The graph illustrates the execution time vs. number of points for both algorithms.
-
GPS Navigation Systems
- Nearest Neighbor Search: Finding the closest service location.
- Route Optimization: Calculating the shortest path by evaluating proximity between waypoints.
-
Machine Learning Clustering
- Data Analysis: Grouping similar data points for pattern recognition.
- Anomaly Detection: Identifying outliers based on distance metrics.
-
Image Processing
- Feature Matching: Aligning images by matching key points.
- Object Recognition: Detecting and classifying objects within images.
-
Wireless Network Optimization
- Network Design: Placing transmitters for optimal coverage.
- Signal Strength Mapping: Analyzing proximity to access points.
-
Robotics
- Obstacle Avoidance: Real-time detection of nearby obstacles.
- Path Planning: Determining efficient paths to targets.
- High Efficiency: Significantly reduces computation time for large datasets.
- Wide Applicability: Useful in various domains requiring proximity calculations.
- Foundational Knowledge: Enhances understanding of computational geometry techniques.
- Algorithm Complexity: More complex to implement compared to the brute-force method.
- Dimensionality: Efficiency gains diminish in higher-dimensional spaces.
- Development Time: More time needed for coding and debugging.
- Memory Usage: Increased memory usage due to recursion and additional data structures.
The Divide and Conquer algorithm offers a powerful and efficient solution to the Closest Pair of Points problem, especially for large datasets.
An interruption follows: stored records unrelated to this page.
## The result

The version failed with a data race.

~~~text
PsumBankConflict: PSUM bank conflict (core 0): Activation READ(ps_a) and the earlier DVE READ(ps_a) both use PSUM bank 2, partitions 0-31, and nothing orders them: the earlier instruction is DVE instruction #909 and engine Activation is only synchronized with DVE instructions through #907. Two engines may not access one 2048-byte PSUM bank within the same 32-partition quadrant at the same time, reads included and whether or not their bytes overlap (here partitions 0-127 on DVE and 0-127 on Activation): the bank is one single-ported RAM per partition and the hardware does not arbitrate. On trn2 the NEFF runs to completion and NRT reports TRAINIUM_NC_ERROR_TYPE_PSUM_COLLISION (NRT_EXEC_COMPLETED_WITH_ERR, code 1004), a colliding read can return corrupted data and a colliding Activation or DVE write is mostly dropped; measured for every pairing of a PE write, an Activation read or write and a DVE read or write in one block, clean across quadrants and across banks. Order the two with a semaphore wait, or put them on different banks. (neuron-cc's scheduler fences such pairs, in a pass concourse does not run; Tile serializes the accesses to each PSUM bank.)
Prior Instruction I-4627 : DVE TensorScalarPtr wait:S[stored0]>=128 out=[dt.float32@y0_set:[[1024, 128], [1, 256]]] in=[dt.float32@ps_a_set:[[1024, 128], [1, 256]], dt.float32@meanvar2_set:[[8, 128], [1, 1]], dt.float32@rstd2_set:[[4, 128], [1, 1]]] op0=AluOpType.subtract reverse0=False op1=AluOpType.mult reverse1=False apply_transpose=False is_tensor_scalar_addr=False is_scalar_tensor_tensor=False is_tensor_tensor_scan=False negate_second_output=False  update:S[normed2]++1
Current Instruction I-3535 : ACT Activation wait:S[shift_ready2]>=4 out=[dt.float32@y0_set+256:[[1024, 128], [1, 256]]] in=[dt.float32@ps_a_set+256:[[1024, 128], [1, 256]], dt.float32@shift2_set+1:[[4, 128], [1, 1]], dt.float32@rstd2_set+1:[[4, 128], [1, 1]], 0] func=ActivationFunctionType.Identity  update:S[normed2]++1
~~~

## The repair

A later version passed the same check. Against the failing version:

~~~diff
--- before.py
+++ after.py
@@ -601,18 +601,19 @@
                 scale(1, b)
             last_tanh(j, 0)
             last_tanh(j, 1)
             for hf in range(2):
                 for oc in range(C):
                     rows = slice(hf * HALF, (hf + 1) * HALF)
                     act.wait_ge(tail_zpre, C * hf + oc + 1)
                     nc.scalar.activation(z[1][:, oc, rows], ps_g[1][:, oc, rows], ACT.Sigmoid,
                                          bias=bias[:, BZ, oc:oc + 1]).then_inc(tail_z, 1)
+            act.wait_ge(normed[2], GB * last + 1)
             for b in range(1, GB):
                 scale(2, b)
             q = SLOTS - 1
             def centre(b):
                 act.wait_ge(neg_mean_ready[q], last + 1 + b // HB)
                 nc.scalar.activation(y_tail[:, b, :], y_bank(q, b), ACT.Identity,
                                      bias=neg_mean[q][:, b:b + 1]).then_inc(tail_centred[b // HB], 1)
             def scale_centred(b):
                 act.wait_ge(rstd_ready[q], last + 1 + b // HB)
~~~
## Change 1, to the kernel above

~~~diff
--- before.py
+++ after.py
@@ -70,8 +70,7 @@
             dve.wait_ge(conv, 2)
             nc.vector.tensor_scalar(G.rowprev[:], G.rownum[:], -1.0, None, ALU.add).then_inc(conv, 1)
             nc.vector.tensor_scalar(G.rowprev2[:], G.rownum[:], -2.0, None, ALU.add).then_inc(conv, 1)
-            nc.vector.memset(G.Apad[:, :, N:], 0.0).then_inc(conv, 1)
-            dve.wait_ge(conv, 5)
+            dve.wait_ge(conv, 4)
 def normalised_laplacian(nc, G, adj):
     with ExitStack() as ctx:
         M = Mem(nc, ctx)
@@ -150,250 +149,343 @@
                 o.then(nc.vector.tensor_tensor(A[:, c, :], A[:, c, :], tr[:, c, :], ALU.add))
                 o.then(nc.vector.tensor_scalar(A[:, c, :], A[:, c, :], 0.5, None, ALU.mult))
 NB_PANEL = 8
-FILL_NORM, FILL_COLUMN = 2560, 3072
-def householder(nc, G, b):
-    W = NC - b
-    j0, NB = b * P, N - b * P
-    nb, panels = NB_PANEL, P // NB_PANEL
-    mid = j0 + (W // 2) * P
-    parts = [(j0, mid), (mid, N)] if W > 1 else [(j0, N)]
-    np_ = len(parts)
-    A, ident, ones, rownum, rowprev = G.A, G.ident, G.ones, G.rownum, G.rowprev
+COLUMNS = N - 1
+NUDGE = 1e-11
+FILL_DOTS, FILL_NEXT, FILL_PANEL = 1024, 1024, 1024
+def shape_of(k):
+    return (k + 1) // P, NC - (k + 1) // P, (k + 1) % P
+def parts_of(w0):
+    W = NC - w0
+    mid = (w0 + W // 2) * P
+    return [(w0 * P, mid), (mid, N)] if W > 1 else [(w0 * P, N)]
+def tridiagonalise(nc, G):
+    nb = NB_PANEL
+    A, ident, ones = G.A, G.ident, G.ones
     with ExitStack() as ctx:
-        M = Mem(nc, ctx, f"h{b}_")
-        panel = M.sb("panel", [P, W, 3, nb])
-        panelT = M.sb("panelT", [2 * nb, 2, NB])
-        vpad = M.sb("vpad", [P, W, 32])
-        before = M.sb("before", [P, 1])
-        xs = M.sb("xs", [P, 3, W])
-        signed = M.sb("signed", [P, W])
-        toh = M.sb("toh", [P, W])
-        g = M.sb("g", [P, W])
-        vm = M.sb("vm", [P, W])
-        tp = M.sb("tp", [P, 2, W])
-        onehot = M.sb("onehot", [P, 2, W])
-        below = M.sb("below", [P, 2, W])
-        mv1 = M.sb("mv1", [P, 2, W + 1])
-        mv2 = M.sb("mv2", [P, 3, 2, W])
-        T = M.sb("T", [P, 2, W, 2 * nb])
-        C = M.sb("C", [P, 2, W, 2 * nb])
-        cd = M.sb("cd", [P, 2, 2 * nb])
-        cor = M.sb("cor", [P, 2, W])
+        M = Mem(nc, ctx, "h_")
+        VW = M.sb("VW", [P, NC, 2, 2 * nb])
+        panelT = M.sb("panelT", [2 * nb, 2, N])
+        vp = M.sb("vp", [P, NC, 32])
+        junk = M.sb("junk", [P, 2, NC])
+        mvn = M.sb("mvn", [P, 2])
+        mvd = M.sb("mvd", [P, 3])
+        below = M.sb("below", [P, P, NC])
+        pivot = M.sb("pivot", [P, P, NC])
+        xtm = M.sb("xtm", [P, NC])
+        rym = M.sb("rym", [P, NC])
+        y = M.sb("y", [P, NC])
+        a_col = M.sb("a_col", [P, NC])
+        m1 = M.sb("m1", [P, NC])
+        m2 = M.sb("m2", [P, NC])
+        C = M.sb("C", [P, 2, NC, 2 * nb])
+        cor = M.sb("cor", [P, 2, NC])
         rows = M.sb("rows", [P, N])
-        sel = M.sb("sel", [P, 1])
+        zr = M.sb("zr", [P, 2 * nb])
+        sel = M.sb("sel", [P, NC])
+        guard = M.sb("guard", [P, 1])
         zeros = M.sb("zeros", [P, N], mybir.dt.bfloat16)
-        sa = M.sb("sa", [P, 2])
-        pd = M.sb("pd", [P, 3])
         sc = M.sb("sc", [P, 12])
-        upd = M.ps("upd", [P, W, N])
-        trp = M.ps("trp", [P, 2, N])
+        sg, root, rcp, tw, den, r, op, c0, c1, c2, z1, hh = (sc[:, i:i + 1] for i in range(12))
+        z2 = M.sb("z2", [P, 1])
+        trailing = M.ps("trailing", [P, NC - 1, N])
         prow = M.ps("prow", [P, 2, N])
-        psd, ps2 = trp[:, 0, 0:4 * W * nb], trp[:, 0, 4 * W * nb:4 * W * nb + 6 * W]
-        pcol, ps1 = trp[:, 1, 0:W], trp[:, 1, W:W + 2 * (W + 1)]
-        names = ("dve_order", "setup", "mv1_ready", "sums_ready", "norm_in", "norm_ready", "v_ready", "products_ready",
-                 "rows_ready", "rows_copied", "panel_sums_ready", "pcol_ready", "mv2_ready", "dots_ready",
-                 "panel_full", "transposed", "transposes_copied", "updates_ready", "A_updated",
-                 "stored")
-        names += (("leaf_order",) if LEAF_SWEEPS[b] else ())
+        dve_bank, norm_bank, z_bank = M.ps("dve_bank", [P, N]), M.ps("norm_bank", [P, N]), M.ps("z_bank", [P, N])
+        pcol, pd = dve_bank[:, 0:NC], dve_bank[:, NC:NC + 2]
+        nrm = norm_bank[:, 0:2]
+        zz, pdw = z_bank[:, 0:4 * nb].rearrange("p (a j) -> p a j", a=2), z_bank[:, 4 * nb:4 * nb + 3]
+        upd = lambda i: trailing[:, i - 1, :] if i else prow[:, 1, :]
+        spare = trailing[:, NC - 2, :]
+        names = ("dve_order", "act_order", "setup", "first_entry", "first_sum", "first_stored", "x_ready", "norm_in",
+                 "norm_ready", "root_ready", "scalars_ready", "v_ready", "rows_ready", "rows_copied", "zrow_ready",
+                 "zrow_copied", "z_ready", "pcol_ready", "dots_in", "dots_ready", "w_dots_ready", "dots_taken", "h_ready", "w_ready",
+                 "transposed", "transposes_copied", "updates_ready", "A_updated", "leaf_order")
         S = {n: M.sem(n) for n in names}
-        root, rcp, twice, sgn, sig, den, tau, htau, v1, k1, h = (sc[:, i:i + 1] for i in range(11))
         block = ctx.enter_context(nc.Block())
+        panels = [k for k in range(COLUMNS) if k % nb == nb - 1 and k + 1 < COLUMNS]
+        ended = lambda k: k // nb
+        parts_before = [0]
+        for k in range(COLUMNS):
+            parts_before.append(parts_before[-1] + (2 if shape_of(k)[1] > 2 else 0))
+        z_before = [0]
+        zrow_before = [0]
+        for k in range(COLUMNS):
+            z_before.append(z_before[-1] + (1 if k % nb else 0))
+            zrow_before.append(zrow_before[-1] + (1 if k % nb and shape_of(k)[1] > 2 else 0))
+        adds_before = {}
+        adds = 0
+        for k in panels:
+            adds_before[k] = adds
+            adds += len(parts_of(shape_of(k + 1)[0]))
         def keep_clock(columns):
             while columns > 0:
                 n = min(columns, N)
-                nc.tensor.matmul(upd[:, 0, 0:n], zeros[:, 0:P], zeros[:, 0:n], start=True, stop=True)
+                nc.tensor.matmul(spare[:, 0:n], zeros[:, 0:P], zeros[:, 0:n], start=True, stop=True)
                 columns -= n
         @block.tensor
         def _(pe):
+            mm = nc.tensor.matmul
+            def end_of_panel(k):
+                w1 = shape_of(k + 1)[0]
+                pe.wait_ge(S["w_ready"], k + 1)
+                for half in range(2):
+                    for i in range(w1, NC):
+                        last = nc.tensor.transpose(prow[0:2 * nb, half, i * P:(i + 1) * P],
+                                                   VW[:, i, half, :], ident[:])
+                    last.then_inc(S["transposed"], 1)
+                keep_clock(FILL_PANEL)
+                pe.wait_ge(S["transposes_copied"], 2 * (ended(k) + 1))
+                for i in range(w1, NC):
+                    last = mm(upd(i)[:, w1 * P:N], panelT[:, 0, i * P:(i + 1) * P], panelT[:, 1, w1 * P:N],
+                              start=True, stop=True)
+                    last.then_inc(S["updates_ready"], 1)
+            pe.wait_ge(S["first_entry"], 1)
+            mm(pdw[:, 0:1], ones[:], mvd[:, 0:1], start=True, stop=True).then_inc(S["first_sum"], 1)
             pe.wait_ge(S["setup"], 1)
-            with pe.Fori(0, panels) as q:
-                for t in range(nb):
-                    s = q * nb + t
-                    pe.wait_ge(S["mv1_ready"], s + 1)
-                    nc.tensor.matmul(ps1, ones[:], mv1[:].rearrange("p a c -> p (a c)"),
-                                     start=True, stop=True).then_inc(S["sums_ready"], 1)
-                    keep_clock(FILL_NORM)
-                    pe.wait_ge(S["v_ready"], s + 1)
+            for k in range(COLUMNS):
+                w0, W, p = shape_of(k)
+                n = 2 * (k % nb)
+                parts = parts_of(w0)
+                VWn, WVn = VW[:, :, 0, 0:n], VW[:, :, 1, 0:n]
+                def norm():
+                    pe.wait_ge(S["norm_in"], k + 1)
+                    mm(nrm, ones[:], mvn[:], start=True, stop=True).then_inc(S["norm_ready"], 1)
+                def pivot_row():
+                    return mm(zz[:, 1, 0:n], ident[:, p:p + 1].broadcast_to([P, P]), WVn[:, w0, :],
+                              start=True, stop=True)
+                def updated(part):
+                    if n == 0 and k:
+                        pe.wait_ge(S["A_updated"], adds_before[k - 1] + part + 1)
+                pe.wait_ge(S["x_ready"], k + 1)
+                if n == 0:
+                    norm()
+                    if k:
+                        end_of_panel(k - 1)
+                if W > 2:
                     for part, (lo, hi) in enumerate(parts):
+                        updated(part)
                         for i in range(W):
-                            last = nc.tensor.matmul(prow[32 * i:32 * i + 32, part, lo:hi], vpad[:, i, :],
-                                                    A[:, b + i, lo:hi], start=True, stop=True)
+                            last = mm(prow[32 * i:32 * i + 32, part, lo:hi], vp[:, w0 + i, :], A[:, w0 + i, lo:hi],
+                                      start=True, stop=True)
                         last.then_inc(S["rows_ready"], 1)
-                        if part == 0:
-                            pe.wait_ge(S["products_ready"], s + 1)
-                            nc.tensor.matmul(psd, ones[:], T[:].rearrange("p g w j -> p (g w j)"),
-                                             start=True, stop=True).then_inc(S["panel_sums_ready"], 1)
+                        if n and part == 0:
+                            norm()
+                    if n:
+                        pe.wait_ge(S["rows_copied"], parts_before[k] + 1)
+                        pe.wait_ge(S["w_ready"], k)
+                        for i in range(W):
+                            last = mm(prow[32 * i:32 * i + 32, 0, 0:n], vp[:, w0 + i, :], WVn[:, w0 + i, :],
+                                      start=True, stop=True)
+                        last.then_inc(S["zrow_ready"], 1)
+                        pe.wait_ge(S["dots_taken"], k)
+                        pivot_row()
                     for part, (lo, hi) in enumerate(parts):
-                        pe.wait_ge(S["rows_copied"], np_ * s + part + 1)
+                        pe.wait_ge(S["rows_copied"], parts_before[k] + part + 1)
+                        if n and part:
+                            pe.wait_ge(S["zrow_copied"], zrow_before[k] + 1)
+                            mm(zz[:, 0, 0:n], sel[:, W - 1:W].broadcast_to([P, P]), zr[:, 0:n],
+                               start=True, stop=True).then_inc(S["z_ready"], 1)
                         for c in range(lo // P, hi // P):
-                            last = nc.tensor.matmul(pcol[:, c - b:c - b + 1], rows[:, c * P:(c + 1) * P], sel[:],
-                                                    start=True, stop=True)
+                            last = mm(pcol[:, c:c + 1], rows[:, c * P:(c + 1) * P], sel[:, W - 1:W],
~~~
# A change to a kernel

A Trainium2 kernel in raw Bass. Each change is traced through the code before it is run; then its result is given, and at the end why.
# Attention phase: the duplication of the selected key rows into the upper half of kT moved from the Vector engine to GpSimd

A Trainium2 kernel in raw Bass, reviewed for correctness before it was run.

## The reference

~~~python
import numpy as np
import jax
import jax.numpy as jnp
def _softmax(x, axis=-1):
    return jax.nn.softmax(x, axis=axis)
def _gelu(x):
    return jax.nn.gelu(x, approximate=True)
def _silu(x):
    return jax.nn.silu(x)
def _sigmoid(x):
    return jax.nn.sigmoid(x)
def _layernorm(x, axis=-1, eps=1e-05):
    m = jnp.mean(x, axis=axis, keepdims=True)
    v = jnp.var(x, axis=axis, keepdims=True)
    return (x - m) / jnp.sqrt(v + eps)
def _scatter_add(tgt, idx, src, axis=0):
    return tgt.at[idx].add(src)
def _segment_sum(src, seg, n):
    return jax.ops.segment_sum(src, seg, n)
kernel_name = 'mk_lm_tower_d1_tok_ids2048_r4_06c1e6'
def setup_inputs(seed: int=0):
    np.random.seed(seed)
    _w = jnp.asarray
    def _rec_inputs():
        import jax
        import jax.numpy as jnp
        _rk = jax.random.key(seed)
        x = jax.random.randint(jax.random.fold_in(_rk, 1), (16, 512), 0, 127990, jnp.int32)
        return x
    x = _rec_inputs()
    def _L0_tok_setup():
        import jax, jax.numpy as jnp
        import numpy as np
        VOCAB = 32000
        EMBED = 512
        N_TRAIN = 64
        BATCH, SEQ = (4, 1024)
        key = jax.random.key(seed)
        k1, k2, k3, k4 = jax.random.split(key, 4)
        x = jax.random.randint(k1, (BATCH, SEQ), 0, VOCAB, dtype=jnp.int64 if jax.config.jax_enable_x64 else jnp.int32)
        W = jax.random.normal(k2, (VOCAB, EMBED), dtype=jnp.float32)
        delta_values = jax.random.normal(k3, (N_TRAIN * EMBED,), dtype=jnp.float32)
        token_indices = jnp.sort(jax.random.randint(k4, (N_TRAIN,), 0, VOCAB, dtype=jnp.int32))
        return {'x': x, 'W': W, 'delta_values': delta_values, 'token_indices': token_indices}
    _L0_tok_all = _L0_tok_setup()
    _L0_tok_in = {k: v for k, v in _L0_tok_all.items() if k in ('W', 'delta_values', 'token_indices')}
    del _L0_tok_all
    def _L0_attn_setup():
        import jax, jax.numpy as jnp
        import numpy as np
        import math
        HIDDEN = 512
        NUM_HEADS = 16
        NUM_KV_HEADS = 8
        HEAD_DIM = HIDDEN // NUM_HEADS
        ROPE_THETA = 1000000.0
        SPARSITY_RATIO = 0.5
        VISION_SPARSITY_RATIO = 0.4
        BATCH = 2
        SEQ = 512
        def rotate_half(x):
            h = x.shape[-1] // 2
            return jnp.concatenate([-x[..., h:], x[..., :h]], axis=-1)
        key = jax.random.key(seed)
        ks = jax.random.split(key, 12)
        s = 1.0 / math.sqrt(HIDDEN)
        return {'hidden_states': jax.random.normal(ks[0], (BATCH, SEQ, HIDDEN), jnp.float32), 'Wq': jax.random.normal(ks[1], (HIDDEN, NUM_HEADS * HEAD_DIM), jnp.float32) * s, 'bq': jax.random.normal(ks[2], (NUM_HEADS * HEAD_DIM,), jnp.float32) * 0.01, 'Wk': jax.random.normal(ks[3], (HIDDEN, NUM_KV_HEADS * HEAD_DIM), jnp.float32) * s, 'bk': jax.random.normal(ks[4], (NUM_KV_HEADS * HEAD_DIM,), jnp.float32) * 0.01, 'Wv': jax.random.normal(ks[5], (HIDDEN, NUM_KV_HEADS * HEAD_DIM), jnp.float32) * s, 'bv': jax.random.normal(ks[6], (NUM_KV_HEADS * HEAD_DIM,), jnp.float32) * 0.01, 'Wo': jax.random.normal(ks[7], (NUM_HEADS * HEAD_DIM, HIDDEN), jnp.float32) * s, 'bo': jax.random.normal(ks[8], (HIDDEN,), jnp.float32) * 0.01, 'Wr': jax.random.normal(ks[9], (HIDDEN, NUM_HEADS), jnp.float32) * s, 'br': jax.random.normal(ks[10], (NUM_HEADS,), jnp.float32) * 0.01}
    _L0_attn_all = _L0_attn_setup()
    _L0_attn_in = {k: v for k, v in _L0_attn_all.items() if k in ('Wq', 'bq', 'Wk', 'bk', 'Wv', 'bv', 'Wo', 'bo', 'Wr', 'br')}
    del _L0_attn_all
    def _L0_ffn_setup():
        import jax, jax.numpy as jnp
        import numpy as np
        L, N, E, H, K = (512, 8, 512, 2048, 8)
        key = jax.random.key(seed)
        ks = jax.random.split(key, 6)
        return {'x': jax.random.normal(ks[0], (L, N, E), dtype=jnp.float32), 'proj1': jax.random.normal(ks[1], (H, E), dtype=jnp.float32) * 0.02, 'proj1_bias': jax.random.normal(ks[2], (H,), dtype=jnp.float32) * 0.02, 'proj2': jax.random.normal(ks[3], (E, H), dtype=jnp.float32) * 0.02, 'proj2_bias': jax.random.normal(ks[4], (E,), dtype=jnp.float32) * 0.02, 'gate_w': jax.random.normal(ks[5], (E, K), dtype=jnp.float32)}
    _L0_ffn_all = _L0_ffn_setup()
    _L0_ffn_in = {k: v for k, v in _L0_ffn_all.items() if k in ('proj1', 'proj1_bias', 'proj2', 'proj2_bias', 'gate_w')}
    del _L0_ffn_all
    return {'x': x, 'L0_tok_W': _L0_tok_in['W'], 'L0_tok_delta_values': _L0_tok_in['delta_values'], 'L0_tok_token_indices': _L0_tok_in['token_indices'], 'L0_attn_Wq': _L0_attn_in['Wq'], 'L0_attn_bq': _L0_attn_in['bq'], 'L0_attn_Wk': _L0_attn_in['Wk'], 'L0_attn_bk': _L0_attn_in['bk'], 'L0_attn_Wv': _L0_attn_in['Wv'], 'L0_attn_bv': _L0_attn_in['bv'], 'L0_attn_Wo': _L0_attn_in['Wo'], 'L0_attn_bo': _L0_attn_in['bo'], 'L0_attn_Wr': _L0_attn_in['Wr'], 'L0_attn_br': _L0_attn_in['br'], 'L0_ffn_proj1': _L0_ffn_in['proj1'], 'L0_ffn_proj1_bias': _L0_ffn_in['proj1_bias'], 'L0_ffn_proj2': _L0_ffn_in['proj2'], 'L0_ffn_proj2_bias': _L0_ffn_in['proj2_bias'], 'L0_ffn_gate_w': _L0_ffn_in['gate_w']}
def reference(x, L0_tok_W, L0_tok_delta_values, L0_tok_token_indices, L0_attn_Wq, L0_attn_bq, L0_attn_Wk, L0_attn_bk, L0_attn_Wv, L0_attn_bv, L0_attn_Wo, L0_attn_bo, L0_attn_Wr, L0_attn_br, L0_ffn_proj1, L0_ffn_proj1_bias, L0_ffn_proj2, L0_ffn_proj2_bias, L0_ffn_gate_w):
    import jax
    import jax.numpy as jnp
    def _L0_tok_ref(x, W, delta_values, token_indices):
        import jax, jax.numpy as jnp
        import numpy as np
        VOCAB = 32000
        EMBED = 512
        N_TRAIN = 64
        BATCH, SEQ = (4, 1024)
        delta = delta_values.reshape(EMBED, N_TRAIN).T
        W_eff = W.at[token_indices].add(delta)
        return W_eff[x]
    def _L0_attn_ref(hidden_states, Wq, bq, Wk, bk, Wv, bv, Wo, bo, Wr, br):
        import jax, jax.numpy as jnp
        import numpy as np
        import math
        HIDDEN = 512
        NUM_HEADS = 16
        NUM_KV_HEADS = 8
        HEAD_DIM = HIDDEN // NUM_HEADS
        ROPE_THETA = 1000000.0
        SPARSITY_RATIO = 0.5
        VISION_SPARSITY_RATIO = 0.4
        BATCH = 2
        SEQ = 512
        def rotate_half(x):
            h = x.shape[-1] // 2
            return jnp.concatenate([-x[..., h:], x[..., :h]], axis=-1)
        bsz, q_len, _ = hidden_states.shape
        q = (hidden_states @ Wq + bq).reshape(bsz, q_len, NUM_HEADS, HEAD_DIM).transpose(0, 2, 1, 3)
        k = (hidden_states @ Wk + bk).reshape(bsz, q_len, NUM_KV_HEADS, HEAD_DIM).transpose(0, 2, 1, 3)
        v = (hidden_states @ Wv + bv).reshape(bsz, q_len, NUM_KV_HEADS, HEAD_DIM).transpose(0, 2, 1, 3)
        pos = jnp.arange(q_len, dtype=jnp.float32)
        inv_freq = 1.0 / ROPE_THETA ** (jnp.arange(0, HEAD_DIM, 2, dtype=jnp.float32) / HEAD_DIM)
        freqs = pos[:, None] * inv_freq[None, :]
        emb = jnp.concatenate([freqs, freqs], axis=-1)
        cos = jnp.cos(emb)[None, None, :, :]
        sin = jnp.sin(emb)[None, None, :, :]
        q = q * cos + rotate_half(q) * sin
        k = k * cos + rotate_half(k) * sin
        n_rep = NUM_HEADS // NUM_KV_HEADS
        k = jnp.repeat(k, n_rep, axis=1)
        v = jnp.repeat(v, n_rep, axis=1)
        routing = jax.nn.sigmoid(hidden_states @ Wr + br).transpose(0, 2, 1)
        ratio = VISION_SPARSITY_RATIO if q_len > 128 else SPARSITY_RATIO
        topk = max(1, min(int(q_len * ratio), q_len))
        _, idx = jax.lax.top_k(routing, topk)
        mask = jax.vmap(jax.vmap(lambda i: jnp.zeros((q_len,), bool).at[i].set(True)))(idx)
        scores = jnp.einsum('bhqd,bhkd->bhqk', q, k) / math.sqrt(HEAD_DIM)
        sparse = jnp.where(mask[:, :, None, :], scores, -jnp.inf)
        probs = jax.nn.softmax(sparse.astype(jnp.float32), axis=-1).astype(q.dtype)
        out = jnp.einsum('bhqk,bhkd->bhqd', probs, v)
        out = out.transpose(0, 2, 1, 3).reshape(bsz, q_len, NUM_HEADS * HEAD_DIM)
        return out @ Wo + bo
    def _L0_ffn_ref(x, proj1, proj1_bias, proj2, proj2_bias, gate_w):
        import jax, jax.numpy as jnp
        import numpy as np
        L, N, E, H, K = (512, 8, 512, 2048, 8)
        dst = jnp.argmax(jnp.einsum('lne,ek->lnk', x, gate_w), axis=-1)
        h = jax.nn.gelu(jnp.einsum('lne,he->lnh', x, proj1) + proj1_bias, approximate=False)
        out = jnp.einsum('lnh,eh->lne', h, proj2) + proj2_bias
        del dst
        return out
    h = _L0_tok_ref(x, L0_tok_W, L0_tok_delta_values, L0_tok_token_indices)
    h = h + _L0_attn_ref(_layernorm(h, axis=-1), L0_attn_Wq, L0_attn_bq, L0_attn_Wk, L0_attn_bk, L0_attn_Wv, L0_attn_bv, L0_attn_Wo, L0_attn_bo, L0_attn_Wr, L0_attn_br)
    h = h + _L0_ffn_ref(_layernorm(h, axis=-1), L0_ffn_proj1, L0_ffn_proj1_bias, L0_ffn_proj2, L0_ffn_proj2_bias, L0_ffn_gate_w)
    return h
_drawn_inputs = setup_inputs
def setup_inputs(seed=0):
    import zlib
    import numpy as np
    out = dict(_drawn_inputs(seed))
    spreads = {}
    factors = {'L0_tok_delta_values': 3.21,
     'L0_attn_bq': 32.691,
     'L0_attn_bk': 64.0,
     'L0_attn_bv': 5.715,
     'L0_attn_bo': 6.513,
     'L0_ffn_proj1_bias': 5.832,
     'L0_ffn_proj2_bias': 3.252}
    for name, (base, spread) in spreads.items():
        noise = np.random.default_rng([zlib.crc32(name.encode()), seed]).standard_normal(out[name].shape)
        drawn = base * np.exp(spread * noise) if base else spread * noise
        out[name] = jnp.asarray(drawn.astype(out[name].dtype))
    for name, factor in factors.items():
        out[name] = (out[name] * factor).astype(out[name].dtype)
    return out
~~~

Its implementation in this project demonstrates significant performance improvements over the brute-force method, making it highly suitable for real-world applications that demand quick and reliable proximity calculations.
This project is licensed under the MIT License. See the LICENSE file for detailed information.
For comprehensive answers to the case study questions, theoretical explanations, and additional resources, please refer to the /doc
folder.
Empowering efficient computational geometry solutions for complex proximity problems.